One of the many irrational beheadings Henry VIII ordered as an older king was the execution of his loyal and indispensably helpful minister Thomas Cromwell.
King Henry’s deteriorating brain function might have been the result of chronic traumatic encephalopathy, a condition only recently diagnosed by medical science, but it may have also been due to McLeod syndrome. Either way, the method and reasons for Cromwell’s execution were batcrap crazy.
In what seemed to be a show of faith in his minister, Henry had Cromwell made the earl of Essex, High Chamberlain of England, and the Chancellor of the Exchequer, as well as bestowing other titles and honors on him, on April 18, 1540. It is usually assumed that Henry wanted to give Cromwell a false sense of security before he struck but that may not have been the case. If Henry was being affected by McLeod syndrome he might well have been sincerely desirous of rewarding Cromwell for his faithful service. The abrupt about face, wherein Henry had Cromwell arrested and pitched into the Tower less than two months after making him a nobleman, may have been uncalculated. Henry may have experienced a sudden conviction, born of paranoia, that Cromwell had arranged the alliance with Cleves as part of a plot to harm the king’s peace of mind and happiness.
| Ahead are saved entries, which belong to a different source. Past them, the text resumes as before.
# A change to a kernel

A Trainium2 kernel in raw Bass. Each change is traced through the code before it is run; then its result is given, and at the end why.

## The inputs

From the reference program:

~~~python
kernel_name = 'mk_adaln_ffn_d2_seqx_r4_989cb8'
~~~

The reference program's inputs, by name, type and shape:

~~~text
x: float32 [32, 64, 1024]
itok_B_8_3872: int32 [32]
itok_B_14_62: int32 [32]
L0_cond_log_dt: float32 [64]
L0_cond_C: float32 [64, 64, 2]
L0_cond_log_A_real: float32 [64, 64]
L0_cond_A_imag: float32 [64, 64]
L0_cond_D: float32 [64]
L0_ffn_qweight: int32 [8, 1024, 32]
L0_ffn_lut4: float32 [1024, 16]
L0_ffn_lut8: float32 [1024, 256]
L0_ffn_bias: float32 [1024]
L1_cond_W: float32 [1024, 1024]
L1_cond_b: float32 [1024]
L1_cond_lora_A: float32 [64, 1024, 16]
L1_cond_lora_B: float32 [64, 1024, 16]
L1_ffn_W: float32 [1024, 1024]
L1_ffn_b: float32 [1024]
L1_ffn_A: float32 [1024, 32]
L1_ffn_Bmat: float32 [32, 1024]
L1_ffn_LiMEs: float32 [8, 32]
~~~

It is also possible that Cromwell’s downfall was instigated by the courtiers who surrounded Henry, rather than by the king himself. There can be no doubt that the newly created Earl of Essex had many enemies at court and that those enemies encouraged Henry to destroy him. Cromwell had been the target of powerful enemies for years, however. It was only after the debacle of Henry’s union to Anna of Cleves that Cromwell fell from favor. It seems probable that the king’s unhappiness with his marriage provoked Henry to turn arbitrarily and illogically against Cromwell. Such a strong and irrational reaction almost demands a mental illness to explain it …
Cromwell was executed on July 28, 1540. Prior to his death, Cromwell managed to perform one last service for the king, in order to guarantee that Henry obtained his much-desired annulment. The former chief minister wrote a long letter detailing everything he remembered about the marriage and why it should be rendered void. At the bottom of the letter he wrote the personal plea, “Most gracious prince, I cry for mercy, mercy, mercy!” However, the king who had once assiduously sought a way to avoid executing the duke of Buckingham for much greater crimes no longer had any mercy. The once rational and romantic Henry had become a either a megalomaniac or a victim of paranoia and impulsiveness.
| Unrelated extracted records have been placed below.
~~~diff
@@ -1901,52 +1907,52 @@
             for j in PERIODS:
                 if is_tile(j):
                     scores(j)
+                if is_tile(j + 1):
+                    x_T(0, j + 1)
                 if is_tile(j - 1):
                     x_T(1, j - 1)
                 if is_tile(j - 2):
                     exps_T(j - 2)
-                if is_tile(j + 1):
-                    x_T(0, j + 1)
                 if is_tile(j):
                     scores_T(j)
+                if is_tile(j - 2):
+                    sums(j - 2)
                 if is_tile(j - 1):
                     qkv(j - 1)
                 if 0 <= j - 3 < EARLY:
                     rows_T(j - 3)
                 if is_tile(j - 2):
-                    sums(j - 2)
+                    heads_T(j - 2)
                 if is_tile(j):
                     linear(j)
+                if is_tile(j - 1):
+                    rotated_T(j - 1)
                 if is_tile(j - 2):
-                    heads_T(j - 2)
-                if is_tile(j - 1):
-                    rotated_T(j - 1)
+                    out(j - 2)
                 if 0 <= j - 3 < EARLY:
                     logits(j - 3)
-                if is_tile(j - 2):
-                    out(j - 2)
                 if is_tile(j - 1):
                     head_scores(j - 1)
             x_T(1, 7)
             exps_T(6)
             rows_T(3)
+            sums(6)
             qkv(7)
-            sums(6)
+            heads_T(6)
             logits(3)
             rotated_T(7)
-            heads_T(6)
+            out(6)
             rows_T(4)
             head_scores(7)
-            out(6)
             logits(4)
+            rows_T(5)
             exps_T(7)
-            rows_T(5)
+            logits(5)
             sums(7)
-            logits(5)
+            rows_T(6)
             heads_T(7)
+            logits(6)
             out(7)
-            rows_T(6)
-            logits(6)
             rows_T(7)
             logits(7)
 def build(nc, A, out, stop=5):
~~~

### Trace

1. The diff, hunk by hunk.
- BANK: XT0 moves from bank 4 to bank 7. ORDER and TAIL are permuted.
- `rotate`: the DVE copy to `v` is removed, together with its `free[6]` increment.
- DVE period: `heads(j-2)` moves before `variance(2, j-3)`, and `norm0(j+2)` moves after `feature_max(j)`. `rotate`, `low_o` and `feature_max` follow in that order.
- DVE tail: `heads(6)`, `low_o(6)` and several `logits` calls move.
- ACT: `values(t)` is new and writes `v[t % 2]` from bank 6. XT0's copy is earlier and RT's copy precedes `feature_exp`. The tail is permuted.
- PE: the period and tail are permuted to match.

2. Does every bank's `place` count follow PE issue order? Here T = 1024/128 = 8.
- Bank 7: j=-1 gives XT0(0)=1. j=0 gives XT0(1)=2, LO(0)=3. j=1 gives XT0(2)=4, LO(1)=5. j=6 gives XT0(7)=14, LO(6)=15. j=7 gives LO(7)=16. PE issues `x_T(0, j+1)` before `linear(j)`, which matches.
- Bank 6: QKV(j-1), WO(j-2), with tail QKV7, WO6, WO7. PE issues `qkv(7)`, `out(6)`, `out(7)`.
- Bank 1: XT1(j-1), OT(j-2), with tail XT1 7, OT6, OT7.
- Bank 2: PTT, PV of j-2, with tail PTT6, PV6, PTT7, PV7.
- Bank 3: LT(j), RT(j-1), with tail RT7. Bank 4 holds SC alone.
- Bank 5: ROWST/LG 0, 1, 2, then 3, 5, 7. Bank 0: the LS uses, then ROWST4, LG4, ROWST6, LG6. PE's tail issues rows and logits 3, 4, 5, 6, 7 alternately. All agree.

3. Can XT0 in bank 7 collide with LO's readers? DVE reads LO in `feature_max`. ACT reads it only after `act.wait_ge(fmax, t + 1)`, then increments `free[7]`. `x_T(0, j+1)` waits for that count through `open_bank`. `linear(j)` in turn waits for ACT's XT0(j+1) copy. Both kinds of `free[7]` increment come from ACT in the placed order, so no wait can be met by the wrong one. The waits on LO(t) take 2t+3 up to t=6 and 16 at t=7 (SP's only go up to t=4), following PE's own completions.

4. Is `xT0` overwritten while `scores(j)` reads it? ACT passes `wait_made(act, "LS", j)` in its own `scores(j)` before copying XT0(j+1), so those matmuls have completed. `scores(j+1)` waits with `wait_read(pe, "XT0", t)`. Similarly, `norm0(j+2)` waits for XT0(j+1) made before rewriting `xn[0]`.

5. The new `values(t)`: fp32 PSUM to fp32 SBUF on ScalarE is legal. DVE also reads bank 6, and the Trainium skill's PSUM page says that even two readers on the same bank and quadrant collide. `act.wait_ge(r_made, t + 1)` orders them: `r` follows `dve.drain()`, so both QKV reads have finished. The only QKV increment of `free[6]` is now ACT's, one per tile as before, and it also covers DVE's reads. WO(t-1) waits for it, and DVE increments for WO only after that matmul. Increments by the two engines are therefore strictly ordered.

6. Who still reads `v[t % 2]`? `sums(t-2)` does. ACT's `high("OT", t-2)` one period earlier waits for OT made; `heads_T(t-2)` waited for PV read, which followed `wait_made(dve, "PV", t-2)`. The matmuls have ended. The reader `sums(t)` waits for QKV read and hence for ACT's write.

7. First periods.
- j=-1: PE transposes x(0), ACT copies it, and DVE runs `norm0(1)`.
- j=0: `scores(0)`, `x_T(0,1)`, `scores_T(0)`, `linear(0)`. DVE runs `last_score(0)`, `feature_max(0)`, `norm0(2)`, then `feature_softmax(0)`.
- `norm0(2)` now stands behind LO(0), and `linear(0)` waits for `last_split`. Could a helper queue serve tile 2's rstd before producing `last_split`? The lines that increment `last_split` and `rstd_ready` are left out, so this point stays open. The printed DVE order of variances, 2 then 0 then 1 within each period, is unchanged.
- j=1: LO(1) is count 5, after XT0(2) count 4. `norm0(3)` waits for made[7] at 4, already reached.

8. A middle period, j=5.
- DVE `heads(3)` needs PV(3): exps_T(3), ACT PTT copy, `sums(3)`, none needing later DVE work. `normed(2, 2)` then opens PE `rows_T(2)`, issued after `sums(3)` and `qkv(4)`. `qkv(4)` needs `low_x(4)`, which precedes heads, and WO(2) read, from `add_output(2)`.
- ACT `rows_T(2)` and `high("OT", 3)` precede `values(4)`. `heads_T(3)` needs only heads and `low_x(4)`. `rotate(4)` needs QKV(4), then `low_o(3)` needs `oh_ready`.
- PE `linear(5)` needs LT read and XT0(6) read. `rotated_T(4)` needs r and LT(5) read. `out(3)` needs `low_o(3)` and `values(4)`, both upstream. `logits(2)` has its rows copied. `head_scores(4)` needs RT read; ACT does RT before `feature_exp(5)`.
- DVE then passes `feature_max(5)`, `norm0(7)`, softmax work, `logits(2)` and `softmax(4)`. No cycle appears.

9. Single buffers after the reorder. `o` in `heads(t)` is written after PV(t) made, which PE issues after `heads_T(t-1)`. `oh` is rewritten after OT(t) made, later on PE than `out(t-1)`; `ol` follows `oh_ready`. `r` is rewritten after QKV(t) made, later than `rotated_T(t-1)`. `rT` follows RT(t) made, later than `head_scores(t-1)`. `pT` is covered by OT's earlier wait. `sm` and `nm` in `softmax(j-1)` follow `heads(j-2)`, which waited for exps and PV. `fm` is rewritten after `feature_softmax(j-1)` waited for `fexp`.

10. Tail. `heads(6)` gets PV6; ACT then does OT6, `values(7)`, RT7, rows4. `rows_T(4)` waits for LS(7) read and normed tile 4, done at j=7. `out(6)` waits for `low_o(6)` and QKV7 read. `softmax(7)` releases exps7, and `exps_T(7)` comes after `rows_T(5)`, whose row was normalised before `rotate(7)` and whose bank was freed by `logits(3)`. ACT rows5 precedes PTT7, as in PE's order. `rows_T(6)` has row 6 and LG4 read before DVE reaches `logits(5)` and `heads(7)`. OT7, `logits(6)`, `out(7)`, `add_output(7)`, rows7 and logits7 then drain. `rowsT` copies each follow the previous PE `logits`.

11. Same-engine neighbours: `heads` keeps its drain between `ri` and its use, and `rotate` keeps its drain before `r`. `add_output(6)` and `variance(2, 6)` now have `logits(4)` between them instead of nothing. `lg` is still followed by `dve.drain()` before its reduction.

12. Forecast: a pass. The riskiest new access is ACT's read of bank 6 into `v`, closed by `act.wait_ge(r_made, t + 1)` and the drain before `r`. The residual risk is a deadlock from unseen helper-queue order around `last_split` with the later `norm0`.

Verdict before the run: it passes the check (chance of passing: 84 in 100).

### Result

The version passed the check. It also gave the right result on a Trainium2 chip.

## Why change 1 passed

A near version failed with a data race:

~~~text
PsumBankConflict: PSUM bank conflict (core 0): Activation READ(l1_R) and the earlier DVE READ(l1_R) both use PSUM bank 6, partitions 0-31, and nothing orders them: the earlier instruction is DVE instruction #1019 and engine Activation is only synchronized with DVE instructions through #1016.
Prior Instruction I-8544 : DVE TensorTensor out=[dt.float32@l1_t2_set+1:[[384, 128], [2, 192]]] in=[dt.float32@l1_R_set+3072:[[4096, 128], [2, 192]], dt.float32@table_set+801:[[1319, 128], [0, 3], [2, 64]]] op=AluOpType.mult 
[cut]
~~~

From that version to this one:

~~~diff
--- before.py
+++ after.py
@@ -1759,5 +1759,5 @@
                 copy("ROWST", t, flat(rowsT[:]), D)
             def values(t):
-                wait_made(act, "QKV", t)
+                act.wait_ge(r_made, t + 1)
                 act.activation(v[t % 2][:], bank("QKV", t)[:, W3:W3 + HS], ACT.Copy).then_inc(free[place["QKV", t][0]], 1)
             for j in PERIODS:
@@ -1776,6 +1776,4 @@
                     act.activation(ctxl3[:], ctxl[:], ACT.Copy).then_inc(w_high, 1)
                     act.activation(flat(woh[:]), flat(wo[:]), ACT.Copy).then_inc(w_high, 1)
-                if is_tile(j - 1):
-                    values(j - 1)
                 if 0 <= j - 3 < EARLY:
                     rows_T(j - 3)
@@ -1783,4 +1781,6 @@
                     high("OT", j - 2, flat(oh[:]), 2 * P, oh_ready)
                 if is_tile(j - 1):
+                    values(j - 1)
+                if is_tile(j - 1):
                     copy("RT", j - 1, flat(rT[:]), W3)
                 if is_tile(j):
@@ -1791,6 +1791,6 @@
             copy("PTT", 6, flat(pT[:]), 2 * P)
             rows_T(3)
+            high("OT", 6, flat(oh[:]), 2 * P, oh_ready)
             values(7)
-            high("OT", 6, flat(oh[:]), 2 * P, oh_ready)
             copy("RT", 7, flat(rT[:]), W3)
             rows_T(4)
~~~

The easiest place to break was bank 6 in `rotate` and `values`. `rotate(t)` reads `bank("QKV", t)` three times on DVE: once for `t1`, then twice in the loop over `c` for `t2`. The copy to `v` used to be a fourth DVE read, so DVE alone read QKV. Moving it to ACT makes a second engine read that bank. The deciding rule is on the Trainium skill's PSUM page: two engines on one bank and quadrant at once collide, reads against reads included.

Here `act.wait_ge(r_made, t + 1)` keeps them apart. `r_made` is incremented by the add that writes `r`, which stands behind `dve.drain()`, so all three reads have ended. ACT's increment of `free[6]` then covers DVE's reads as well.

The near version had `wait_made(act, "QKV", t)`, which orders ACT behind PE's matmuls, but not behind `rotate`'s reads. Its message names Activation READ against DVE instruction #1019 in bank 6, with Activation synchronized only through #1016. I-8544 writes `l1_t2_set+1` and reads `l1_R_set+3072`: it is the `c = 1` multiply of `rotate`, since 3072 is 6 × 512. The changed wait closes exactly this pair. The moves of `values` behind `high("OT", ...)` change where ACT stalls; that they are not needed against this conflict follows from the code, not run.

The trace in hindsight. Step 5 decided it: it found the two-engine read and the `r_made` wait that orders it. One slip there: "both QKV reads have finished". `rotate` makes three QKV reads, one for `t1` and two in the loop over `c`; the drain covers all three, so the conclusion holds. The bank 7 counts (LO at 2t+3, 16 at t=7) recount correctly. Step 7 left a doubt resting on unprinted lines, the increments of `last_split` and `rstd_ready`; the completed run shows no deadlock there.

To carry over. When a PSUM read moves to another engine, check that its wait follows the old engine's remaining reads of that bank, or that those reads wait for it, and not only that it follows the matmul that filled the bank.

The swiftness of Cromwell’s fall, when it is compared to the length of time it took Henry to decide to rid himself of Wolsey, again highlights how much Henry changed during the 1530s. Prior to what may be the onset of McLeod syndrome, the king did not find it so easy to kill his ministers and closest advisors. In contrast to his precipitous imprisonment and execution of Cromwell, Henry vacillated about dismissing Wolsey even when the Cardinal was caught aiding Henry’s enemies. In contrast to Wolsey’s slow and unsteady decline in the king’s favor, Cromwell was legally murdered less than four months after being imprisoned. In his later years Henry developed a pressing need to punish those around him for any difficulties he encountered. Cromwell, having been so instrumental in arranging the marriage Henry abhorred, was a natural target for the king’s senseless wrath. It made no difference that Cromwell only contrived the match because he had the king’s express permission to do so. Henry was not rational and he wanted blood to appease his ill-temper. Since his power was nearly absolute within his own kingdom, Henry was able to indulge in his frustration and ire at Cromwell’s expense. Unlike the hesitant dismissal of Wolsey undertaken by the younger Henry, the older Henry was able to destroy men with much less thought and much greater ease.
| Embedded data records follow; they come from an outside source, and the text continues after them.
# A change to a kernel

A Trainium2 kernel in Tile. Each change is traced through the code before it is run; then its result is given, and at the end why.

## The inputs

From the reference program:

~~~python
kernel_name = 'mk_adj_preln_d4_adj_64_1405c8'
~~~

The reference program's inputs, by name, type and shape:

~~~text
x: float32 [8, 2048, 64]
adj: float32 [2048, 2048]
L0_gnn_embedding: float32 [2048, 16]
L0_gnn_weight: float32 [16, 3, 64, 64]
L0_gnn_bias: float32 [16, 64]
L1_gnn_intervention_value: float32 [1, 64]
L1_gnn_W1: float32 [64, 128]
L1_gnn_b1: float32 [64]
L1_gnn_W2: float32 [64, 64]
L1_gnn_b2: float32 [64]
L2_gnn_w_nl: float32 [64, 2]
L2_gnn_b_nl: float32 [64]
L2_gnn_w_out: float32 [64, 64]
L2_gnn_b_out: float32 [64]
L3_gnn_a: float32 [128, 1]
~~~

Henry would later regret his hasty termination of Cromwell, and rage at his courtiers about, but Henry had to learn the hard truth that once you kill someone you cannot call “do over” and get them back.
Perhaps Cromwell’s downfall would generate more sympathy if he had not frequently used Henry’s emotional instability for his own ends. When it had suited him Cromwell had encouraged Henry’s bloody vengeance. Cromwell had indisputably encouraged and abetted Henry’s remorseless malevolence towards Anne Boleyn, as well as the innocent men who died along with her. Having helped create a monster Cromwell was destroyed by it.